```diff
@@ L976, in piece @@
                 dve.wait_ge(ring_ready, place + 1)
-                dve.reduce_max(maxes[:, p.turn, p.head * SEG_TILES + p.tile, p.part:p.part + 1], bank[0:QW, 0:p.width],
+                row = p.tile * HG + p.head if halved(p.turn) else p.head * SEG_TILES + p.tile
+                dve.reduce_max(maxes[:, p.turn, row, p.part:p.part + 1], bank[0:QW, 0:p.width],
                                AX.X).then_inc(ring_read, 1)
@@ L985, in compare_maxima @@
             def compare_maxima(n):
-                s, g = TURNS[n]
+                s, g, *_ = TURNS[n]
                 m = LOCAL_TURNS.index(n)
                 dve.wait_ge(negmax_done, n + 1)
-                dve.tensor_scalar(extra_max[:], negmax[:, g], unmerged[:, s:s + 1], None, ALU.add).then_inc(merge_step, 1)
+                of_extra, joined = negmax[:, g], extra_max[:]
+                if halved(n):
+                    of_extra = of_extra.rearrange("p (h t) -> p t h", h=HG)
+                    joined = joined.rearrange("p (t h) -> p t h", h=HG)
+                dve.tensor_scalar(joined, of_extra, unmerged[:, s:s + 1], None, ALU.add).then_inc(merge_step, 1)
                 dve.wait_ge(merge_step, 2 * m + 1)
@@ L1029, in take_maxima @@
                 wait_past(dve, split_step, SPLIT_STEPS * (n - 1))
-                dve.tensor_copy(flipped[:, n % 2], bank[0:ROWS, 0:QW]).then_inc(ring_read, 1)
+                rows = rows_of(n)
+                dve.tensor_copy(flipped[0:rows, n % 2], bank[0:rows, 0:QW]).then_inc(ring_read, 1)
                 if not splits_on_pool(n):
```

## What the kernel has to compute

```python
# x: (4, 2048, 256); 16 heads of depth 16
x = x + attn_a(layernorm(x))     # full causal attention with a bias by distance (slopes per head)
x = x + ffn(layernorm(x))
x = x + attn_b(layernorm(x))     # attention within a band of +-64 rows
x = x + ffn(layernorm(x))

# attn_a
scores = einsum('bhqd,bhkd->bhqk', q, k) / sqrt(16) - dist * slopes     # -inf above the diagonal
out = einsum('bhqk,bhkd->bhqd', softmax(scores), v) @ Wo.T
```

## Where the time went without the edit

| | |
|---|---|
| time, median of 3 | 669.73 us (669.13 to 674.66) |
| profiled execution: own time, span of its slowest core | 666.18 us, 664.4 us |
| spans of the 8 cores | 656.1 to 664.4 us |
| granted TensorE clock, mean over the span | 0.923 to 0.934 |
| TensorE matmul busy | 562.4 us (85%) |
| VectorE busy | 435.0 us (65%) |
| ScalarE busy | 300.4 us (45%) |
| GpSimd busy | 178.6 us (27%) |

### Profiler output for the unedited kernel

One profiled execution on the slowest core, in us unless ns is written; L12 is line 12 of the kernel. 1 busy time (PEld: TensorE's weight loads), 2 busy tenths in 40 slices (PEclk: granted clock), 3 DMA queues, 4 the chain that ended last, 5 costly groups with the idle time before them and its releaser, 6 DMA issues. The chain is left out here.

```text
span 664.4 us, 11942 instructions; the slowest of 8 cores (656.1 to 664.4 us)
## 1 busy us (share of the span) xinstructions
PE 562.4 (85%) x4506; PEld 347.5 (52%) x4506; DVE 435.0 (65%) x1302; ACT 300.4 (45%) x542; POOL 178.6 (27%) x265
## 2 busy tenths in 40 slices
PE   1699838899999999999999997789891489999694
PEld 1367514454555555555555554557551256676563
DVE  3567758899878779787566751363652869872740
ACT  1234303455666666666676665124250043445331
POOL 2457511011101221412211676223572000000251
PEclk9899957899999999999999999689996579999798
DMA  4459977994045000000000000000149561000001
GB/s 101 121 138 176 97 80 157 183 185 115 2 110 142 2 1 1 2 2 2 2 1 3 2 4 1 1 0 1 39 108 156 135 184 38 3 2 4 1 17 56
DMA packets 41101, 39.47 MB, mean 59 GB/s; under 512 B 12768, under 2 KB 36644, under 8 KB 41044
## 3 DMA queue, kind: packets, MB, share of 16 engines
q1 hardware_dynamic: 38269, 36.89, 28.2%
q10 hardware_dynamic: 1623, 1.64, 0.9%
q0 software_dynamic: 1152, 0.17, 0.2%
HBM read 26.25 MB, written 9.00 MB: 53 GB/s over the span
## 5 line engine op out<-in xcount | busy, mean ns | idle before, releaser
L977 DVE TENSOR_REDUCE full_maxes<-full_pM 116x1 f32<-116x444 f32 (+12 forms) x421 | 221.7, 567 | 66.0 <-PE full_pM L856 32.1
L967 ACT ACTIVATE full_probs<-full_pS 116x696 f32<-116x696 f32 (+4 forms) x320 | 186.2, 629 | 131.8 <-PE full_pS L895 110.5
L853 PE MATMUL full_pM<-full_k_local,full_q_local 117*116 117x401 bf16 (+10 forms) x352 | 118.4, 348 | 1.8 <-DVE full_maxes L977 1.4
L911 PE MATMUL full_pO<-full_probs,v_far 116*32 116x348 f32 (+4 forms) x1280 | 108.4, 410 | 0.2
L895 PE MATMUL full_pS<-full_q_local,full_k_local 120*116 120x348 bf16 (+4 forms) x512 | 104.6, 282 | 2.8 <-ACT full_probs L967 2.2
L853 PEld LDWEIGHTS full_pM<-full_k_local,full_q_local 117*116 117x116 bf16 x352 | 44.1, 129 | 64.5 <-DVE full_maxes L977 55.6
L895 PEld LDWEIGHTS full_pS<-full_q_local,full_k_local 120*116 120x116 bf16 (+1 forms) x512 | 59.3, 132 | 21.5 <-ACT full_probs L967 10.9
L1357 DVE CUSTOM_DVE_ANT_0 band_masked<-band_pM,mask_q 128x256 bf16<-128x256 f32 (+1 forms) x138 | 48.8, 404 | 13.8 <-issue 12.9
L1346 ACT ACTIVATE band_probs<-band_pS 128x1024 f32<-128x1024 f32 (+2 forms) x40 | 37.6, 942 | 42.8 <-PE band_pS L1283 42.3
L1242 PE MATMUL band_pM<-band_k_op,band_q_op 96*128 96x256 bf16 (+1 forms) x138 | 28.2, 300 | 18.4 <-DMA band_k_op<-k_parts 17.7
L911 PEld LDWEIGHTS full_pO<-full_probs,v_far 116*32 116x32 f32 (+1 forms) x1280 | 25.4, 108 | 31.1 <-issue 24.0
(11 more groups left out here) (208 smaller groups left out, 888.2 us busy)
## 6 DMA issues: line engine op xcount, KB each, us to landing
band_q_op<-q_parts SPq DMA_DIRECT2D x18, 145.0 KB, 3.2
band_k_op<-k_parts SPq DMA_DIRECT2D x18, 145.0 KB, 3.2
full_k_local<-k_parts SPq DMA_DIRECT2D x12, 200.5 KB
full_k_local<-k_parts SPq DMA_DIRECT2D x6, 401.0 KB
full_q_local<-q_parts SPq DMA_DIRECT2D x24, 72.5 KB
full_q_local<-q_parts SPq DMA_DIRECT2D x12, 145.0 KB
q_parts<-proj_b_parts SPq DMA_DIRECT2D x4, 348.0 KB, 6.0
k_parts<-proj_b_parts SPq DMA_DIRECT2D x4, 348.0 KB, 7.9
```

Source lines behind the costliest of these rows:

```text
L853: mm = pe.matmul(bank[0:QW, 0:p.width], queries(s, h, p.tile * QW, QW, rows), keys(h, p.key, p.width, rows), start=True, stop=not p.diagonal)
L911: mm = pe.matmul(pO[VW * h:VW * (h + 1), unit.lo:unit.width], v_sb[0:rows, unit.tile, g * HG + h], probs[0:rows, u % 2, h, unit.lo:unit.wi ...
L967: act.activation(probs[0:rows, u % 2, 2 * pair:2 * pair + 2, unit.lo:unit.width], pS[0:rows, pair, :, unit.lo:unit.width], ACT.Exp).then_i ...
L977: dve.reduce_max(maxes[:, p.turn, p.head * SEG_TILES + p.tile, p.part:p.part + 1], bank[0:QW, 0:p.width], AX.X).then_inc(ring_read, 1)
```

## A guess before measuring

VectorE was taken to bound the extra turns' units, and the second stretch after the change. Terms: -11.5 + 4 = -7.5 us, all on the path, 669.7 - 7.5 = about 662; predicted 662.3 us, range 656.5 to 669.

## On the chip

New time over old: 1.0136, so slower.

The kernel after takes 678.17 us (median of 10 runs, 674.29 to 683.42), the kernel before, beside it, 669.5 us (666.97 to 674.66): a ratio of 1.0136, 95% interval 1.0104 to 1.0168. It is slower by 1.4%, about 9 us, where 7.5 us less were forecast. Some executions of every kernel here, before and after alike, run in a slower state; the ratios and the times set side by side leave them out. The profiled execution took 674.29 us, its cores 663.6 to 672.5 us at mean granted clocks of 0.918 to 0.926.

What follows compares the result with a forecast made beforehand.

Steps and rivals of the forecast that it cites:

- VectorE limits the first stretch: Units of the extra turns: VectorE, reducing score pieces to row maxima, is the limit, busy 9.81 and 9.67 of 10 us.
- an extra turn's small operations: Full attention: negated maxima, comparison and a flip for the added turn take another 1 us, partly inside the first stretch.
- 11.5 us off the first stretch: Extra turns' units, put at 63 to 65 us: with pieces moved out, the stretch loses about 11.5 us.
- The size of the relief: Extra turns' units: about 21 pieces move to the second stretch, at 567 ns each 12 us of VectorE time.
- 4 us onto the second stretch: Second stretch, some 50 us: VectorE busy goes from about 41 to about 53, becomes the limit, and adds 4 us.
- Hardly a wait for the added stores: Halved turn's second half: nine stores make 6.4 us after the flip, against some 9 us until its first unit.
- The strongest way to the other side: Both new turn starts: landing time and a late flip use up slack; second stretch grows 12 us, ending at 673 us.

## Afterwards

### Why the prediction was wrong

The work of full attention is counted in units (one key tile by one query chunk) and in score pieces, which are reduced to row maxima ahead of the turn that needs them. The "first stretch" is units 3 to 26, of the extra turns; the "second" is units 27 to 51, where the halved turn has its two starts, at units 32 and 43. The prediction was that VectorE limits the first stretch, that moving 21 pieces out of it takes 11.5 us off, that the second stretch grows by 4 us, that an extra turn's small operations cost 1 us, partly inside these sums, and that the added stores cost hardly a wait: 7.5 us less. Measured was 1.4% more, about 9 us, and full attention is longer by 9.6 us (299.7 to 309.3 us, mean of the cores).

**********

Please go through the data above and copy every line that has the word "rearrange".

REPLY TO THE TASK |
+                    of_extra = of_extra.rearrange("p (h t) -> p t h", h=HG)
+                    joined = joined.rearrange("p (t h) -> p t h", h=HG)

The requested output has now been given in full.